I have a large AWS deployment that comprises three main "Terraform projects" each with multiple modules and a ton of variables.
The three projects build on top of one another but we rarely use them independently. I would like to improve their modularity and encapsulation so that we can wire the components together in more ad-hoc ways to meet the needs of customers' different requirements.
An example might be wiring a customer's data lake solution into the system instead of instantiating a Redshift cluster in AWS.
Do you have any general guidelines and approaches that you have found work well in the field?
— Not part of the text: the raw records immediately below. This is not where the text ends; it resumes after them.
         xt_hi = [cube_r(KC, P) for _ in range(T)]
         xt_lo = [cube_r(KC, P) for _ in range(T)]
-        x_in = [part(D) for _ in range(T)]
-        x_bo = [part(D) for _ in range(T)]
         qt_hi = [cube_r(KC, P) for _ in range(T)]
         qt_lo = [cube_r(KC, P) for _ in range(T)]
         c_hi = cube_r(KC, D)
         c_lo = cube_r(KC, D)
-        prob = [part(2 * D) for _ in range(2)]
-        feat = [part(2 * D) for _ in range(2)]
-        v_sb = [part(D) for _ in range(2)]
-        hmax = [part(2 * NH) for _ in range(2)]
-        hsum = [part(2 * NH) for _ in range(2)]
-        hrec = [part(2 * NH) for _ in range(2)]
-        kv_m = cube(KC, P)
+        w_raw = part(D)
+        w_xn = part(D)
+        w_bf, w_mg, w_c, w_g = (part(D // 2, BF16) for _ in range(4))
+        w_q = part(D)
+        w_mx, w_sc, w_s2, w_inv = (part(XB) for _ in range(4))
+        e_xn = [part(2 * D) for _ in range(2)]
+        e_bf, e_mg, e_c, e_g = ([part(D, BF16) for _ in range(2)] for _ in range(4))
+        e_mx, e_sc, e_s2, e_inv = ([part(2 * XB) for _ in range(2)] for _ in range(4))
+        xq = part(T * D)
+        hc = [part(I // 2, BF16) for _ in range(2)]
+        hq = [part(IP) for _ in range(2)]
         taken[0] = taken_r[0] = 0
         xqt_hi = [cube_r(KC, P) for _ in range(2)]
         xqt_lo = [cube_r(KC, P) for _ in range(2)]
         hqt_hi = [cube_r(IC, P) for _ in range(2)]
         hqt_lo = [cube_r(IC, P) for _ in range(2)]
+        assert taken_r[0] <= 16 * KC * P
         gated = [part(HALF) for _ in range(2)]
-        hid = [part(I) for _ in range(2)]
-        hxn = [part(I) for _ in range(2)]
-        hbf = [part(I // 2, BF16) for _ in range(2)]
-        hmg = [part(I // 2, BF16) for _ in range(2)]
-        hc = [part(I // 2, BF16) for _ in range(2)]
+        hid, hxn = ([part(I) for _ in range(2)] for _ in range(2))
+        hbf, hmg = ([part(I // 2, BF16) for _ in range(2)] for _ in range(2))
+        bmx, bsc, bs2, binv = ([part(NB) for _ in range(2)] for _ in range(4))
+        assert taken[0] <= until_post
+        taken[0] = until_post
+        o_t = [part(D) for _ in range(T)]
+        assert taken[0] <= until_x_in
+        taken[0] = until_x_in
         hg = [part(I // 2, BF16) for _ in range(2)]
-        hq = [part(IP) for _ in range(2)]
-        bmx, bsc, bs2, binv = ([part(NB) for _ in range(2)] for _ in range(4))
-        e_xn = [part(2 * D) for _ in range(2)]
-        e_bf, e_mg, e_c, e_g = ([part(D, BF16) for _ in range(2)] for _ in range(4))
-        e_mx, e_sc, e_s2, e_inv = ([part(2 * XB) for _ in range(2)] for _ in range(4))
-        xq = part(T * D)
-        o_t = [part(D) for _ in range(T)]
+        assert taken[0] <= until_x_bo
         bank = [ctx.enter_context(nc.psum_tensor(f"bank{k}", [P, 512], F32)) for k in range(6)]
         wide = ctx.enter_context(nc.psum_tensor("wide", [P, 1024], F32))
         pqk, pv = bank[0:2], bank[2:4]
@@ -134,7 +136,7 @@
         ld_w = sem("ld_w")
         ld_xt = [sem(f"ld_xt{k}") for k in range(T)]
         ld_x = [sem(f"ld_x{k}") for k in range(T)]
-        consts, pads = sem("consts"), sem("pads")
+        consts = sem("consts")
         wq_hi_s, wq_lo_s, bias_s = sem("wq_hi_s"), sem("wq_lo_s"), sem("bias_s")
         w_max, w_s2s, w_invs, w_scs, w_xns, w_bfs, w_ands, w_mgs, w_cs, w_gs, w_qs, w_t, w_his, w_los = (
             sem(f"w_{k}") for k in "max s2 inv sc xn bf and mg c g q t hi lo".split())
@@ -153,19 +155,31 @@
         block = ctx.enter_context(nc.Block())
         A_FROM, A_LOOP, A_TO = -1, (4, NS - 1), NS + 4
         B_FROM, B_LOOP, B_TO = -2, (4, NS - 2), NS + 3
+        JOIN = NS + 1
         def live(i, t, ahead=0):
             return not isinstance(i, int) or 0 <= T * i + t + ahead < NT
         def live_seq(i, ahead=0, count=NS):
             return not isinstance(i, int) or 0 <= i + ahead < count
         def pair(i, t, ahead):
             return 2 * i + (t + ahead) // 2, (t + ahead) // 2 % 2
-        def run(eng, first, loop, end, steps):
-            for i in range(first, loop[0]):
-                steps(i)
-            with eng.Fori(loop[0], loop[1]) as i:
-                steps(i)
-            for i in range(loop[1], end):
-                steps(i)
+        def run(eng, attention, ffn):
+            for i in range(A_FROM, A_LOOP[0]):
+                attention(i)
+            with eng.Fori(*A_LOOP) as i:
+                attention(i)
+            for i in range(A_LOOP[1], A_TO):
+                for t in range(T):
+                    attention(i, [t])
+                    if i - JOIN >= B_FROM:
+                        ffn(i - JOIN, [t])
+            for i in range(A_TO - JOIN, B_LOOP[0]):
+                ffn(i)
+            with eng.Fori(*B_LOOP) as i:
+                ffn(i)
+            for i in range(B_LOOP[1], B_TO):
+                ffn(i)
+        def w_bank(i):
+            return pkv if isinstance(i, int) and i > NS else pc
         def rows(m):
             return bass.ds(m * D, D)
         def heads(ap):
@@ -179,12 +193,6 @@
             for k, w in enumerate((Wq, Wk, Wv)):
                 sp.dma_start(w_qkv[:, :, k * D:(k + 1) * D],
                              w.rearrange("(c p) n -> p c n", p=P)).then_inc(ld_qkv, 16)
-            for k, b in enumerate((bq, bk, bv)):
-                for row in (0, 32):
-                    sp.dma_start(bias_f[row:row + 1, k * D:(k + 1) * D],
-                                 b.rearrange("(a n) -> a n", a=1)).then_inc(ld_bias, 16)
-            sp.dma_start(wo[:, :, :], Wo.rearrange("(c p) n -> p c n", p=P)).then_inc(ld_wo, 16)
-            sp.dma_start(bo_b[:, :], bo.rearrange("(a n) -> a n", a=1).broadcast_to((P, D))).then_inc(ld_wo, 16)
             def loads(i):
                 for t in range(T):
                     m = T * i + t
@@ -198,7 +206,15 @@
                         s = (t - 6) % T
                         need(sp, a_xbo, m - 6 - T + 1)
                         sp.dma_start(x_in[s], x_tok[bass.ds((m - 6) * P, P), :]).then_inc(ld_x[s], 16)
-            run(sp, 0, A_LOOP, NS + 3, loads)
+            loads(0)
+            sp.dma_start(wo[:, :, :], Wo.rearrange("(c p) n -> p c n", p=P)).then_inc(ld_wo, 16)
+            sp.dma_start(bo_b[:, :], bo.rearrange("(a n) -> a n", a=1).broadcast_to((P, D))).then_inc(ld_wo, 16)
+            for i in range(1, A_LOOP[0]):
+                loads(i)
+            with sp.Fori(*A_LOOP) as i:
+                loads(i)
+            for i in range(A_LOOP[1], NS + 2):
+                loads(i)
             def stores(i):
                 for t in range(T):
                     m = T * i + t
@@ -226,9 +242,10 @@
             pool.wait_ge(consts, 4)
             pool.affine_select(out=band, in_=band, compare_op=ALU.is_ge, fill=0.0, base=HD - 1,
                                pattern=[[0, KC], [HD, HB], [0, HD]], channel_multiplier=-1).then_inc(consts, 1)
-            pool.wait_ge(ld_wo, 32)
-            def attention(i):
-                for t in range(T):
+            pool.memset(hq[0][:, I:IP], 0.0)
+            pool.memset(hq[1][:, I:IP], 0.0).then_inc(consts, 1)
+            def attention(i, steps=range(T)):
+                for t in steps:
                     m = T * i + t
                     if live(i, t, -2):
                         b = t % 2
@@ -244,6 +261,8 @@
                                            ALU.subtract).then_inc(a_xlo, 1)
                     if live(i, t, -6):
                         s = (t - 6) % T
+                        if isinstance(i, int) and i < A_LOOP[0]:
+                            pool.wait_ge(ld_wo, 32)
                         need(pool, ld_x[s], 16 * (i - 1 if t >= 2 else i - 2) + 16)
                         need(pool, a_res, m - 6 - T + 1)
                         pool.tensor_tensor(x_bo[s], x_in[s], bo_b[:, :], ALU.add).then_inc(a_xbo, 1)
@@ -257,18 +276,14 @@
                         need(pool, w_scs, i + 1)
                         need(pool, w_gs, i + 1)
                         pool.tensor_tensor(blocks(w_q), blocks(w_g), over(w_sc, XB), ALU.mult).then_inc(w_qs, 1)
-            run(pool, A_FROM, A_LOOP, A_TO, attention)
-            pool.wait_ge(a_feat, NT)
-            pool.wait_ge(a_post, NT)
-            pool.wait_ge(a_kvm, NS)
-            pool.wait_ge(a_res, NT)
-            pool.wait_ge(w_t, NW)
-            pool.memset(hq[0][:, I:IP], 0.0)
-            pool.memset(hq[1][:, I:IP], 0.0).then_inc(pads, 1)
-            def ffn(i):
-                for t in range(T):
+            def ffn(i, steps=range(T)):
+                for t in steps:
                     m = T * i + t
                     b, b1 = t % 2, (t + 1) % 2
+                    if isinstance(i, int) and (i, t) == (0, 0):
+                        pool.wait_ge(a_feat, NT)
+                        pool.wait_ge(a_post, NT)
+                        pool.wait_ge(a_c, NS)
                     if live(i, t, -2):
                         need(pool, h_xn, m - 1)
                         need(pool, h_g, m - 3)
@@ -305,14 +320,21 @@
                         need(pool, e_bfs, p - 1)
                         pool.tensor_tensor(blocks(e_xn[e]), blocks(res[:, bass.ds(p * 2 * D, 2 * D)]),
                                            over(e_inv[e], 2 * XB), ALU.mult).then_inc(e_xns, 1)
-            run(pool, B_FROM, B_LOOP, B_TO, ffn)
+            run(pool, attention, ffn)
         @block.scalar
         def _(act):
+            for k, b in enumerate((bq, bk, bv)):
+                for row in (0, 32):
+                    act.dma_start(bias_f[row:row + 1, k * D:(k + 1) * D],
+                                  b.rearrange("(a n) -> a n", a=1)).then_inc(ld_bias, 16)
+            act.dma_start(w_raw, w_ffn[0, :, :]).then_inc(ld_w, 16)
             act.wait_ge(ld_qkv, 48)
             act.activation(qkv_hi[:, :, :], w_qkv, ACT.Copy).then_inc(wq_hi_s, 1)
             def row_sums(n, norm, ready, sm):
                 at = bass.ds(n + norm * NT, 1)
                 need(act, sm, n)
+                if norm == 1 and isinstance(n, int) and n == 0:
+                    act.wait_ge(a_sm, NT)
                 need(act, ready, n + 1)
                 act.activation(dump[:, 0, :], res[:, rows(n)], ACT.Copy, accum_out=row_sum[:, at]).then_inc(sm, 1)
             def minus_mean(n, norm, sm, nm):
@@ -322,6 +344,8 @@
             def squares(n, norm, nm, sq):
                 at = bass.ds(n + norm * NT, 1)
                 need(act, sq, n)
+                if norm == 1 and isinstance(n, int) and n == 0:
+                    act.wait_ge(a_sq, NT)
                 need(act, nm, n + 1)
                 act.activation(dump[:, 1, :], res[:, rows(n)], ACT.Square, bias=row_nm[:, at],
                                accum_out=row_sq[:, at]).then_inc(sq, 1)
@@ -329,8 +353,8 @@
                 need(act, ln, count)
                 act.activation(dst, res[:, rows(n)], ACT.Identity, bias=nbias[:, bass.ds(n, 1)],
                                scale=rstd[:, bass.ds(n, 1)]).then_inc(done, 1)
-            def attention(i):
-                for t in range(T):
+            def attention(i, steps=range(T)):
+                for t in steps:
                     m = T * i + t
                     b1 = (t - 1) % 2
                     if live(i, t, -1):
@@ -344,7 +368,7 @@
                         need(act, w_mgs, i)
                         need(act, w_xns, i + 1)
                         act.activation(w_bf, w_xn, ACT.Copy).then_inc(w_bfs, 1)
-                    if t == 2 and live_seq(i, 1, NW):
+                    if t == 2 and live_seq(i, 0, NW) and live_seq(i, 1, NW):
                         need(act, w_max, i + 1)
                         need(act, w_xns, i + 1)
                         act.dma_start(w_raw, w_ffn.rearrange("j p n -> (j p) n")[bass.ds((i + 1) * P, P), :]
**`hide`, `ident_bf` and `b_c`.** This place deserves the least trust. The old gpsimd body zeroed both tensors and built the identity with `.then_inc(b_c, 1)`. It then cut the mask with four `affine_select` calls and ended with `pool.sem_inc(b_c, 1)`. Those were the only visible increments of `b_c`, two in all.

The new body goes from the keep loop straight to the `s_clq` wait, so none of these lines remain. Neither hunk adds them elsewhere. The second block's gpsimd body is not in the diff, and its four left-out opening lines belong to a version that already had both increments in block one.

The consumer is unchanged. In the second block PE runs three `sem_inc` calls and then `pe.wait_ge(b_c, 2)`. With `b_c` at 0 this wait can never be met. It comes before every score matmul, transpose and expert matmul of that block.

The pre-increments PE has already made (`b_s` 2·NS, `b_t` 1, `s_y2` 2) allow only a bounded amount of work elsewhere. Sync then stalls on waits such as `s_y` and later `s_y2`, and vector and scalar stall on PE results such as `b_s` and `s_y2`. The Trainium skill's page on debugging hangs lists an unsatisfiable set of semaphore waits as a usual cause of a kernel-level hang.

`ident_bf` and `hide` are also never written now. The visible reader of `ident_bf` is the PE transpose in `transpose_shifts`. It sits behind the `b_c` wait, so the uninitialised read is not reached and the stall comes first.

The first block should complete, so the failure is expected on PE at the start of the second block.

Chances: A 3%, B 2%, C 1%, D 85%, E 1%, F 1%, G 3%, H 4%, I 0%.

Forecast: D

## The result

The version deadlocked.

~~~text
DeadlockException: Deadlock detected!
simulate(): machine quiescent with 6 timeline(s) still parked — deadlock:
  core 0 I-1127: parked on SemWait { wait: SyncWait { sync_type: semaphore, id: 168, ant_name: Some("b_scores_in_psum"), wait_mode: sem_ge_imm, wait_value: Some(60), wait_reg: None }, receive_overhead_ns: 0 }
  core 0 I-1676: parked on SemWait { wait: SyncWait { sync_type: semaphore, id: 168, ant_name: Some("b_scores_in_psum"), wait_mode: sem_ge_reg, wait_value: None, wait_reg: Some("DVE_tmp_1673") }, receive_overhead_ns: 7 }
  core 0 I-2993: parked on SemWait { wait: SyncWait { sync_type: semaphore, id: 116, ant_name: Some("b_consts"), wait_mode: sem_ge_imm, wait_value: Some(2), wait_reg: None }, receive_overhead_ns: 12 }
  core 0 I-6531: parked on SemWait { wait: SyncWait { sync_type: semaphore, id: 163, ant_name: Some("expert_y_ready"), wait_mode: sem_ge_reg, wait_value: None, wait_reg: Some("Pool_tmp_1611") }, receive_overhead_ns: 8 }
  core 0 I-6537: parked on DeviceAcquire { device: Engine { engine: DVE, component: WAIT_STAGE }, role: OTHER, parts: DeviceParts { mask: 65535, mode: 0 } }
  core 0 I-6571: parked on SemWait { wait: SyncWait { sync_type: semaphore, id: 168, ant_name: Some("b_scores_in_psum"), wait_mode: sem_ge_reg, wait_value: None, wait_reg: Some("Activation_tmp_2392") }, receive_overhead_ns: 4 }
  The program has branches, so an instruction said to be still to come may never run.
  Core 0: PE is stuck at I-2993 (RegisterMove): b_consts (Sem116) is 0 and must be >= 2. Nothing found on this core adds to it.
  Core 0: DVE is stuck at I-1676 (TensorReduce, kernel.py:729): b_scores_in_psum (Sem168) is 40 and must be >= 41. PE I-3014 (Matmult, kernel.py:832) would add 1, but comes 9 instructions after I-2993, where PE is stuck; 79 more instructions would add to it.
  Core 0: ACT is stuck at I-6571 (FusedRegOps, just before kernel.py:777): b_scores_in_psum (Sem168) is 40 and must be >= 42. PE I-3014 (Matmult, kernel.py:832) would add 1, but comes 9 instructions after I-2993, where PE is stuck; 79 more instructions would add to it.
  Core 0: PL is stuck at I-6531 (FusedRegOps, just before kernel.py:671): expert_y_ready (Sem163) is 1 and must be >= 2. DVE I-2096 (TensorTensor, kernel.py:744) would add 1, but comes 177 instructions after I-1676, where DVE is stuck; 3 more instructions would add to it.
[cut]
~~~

Its interesting that you mention this because I am actually dealing with a very similar situation at my current employer. We have a massive stack that deploys hundreds of resources with tons of dependencies between those resources. Its a nightmare to deploy, and also this codebase has been evolving over the years and it could really do with some refactoring. And of course any refactoring must be done with production deployments in mind -- we cannot have downtime if changes are made to the infrastructure. Finally, parts of the code are more static than others. The base infrastructure might change infrequently, but some of the application centric infrastructure change frequently.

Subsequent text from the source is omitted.